SAN FRANCISCO -- A preference for audio-only telemedicine was one of five themes found among patients who had in-person or telemedicine contraception visits in Spanish, a small qualitative study of 20 patients in Southern California found.
Patients also had neutral to positive experiences with Spanish interpreters, and thus did not view the service as a barrier, reported Marielle Meurice, MD, of the University of California San Diego, at the American College of Obstetricians and Gynecologists (ACOG) annual meeting.
Researchers sought to evaluate the barriers and facilitators of telemedicine for contraception care among patients who speak Spanish through in-depth semi-structured interviews.
The team hypothesized that patients who used telemedicine "may encounter more language and technology barriers than those who have in-person visits" but have "improved access through conveniences and decreased need for transportation and childcare when applicable," Meurice said.
Five major themes emerged after analyzing the interviews. First, most patients preferred audio-only telemedicine visits for contraception and reported being less comfortable with video and being visible to the provider. Some patients said that the topic was embarrassing.
"You might have more biases when you see someone -- if you see their home, if you see their appearance -- that can potentially bias people in medicine as well, which we know is something that happens in contraception counseling," Meurice told Ƶ.
The other major themes were:
- Participants didn't have difficulty with Spanish interpreters while using telemedicine.
- Telemedicine was convenient, especially related to time, work, childcare, and transportation, but it had some inconveniences related to method receipt.
- Some people were motivated to seek in-person care by a preference for comprehensive care, including a physical examination, as well as general familiarity with the in-clinic model versus the technology barriers from telemedicine.
- Patients trusted the privacy and confidentiality of the visits, but the level of privacy at home may impact the choice to receive in-person care.
"I think the key takeaway is that people can really decide for themselves what services are relevant to them," Meurice said.
One moderator noted that this research "represents the future of medicine" and that while some people will always want to be seen in person, a growing number of people want appointments conducted remotely in their native language.
For this study, patients were interviewed in Spanish following telemedicine or in-person contraception visits (10 each) that were conducted in Spanish. Community-based participatory research methods were utilized and researchers collaborated with a community advisory board that included local organizations -- such as California Latinas for Reproductive Justice and Latinos in Clinical Research -- as well as a telemedicine clinician and patient access specialist from Planned Parenthood Pacific Southwest.

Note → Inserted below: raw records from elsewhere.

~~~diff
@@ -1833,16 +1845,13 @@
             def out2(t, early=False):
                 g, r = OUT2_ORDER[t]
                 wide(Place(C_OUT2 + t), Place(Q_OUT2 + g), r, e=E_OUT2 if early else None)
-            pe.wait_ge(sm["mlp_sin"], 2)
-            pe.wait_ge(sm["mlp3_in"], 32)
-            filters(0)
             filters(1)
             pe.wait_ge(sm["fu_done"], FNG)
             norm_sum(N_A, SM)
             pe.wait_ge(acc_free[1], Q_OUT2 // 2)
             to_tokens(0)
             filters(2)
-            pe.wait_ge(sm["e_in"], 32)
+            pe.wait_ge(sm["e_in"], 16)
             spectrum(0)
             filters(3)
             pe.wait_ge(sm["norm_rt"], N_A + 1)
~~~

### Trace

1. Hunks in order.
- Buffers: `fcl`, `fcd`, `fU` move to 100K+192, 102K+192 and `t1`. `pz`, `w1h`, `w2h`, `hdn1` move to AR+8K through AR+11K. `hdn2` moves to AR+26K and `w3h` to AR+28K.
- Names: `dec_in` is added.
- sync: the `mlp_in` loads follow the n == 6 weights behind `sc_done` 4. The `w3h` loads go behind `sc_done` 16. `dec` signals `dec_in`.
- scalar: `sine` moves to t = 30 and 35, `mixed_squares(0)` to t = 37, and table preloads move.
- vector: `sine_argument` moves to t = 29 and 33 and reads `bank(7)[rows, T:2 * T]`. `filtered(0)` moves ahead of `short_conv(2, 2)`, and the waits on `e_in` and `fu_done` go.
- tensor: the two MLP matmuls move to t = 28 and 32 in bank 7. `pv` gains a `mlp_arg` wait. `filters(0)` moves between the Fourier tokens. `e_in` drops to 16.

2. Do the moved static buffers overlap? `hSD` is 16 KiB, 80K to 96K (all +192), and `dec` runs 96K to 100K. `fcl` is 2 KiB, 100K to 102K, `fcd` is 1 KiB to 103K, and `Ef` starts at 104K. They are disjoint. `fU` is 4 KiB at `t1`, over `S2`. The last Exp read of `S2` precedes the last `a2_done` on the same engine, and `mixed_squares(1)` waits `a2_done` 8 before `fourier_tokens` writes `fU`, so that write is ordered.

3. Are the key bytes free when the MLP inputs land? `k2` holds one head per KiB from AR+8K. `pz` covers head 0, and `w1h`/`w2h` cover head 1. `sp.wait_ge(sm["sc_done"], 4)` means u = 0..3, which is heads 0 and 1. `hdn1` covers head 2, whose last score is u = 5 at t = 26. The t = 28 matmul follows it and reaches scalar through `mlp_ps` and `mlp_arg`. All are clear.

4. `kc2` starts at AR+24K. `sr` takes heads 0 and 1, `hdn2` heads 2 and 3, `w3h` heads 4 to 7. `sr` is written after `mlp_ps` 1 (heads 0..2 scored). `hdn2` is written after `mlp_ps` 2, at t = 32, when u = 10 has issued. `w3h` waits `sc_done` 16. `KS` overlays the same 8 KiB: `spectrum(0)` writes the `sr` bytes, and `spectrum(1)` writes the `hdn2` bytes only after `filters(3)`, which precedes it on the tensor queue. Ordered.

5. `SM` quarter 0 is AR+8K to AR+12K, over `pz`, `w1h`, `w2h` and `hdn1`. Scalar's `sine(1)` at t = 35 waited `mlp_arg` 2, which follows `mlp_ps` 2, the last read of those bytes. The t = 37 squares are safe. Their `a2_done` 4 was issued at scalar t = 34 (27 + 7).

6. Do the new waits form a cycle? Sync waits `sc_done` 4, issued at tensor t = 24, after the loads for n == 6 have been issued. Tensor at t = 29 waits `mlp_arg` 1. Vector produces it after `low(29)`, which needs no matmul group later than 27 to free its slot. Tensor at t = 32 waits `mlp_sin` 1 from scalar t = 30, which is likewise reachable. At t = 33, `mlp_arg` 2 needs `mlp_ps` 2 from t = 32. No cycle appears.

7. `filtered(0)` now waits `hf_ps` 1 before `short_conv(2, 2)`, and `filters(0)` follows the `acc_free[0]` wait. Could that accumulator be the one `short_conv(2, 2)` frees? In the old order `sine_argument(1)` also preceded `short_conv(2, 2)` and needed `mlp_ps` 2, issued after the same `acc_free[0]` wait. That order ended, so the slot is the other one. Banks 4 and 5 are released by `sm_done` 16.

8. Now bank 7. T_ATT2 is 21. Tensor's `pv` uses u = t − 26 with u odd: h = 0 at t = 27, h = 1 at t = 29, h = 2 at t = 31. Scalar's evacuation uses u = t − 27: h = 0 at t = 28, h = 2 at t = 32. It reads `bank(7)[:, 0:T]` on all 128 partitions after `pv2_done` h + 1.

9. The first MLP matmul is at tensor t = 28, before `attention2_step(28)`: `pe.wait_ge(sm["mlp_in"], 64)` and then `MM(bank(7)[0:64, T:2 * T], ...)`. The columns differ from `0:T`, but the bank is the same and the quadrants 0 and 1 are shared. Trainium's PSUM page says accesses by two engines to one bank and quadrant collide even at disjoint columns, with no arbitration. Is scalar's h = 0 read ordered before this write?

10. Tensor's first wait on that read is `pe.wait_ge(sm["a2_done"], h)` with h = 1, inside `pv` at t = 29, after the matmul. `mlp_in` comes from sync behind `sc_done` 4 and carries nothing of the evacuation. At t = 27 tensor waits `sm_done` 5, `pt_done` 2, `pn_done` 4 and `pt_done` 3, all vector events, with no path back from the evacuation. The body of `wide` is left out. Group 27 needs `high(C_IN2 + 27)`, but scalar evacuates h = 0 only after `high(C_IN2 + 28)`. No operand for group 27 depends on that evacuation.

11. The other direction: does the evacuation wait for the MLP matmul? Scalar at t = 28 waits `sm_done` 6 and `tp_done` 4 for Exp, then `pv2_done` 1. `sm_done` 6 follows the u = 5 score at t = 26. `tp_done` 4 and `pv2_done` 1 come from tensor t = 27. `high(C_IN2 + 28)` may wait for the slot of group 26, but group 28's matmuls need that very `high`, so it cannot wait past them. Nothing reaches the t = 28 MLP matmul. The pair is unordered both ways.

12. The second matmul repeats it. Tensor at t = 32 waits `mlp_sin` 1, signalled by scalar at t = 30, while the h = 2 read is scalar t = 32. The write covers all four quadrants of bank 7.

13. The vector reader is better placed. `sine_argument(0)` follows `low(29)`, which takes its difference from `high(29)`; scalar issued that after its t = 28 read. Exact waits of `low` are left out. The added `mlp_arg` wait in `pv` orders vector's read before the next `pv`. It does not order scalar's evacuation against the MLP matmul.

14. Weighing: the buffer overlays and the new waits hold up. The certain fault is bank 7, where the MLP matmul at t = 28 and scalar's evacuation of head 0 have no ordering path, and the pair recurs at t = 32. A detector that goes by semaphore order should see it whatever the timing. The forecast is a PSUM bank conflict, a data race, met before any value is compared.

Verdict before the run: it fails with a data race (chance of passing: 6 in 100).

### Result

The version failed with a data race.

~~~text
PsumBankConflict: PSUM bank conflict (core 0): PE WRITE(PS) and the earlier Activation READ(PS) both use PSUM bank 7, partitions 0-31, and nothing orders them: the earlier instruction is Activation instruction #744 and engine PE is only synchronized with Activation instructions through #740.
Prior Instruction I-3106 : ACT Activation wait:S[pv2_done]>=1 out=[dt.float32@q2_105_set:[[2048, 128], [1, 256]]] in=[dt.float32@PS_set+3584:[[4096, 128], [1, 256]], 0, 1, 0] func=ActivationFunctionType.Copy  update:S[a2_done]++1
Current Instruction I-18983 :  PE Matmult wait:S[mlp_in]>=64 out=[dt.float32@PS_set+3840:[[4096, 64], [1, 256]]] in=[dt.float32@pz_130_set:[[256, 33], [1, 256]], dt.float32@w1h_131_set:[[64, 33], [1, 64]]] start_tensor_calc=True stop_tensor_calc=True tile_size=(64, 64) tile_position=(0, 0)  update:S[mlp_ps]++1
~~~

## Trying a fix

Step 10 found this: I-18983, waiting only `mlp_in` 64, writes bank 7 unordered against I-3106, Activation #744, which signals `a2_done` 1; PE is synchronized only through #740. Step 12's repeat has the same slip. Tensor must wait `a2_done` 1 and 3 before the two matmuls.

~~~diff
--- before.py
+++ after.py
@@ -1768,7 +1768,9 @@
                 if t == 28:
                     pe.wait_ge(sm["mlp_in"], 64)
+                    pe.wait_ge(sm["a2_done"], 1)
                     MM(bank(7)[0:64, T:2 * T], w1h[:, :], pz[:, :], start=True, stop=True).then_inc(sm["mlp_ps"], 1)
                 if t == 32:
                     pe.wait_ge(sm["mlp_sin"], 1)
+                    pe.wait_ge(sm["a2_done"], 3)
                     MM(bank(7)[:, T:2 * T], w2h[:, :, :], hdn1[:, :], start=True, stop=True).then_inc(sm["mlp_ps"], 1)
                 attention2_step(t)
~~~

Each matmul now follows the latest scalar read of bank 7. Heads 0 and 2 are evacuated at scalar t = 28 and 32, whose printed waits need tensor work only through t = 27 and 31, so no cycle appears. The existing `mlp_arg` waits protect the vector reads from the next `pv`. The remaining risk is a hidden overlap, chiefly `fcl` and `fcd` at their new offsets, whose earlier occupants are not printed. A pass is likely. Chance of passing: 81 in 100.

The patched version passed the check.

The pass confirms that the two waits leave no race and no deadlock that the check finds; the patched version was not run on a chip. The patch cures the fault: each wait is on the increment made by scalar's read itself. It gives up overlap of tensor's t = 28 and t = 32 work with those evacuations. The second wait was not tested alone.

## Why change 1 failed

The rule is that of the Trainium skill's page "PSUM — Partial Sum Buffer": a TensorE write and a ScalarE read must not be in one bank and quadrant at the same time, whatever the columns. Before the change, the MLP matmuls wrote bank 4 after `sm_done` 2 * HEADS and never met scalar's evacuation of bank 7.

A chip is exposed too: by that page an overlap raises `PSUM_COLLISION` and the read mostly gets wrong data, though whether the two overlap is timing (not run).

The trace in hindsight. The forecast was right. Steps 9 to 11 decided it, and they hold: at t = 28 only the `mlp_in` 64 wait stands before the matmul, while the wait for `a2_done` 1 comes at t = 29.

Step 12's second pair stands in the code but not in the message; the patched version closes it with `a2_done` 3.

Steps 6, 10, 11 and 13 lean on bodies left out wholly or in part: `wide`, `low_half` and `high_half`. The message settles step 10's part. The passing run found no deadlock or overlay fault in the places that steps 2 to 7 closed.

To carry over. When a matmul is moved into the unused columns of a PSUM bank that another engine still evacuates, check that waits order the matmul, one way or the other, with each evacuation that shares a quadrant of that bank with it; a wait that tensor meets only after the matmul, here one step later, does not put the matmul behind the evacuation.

Together, they devised and revised the interview guide, which was optimized for Spanish comprehension, and reviewed the interim and final analysis. The interview guide focused on language preferences, satisfaction with care, time, telemedicine conveniences and challenges, access to technology, and concerns about safety and privacy.
Visits took place at Planned Parenthood of the Pacific Southwest, which includes three counties in Southern California. Two coders analyzed the data and performed content analysis. Patients' average age was 33 and 65% had attended some college. Nearly all had publicly funded insurance (90%) and most (55%) chose a short-acting contraceptive method.
In San Diego County, a third of patients are Latine and prefer a non-English language, Meurice noted. They may also prefer language-concordant clinicians.
Prospective studies comparing the quality of telemedicine visits for contraception care among Spanish-speaking patients are needed in the future, Meurice added. Additionally, she hopes research compares in-person and telemedicine contraception counseling using the Person-Centered Contraceptive Counseling score, a validated measure of how person-centered and high-quality contraception counseling is.
Meurice cited some limitations of the study, including the small sample size, interpretation bias, lack of urban representation that would make the data more applicable to other large areas, and the inability to include people that could not access care.
Disclosures
Study was funded by SFP/Bayer Contraception Equity in Telemedicine
Meurice had no conflicts of interest.
Co-authors disclosed relationships with Bayer, Cadence Health, Merck, Organon, Healthy Women, Afaxys Pharmaceutical, and UpToDate.
Primary Source
American College of Obstetricians and Gynecologists
Meurice ME, et al "Barriers and facilitators to telemedicine contraception among patients who speak Spanish: A qualitative study" ACOG 2024.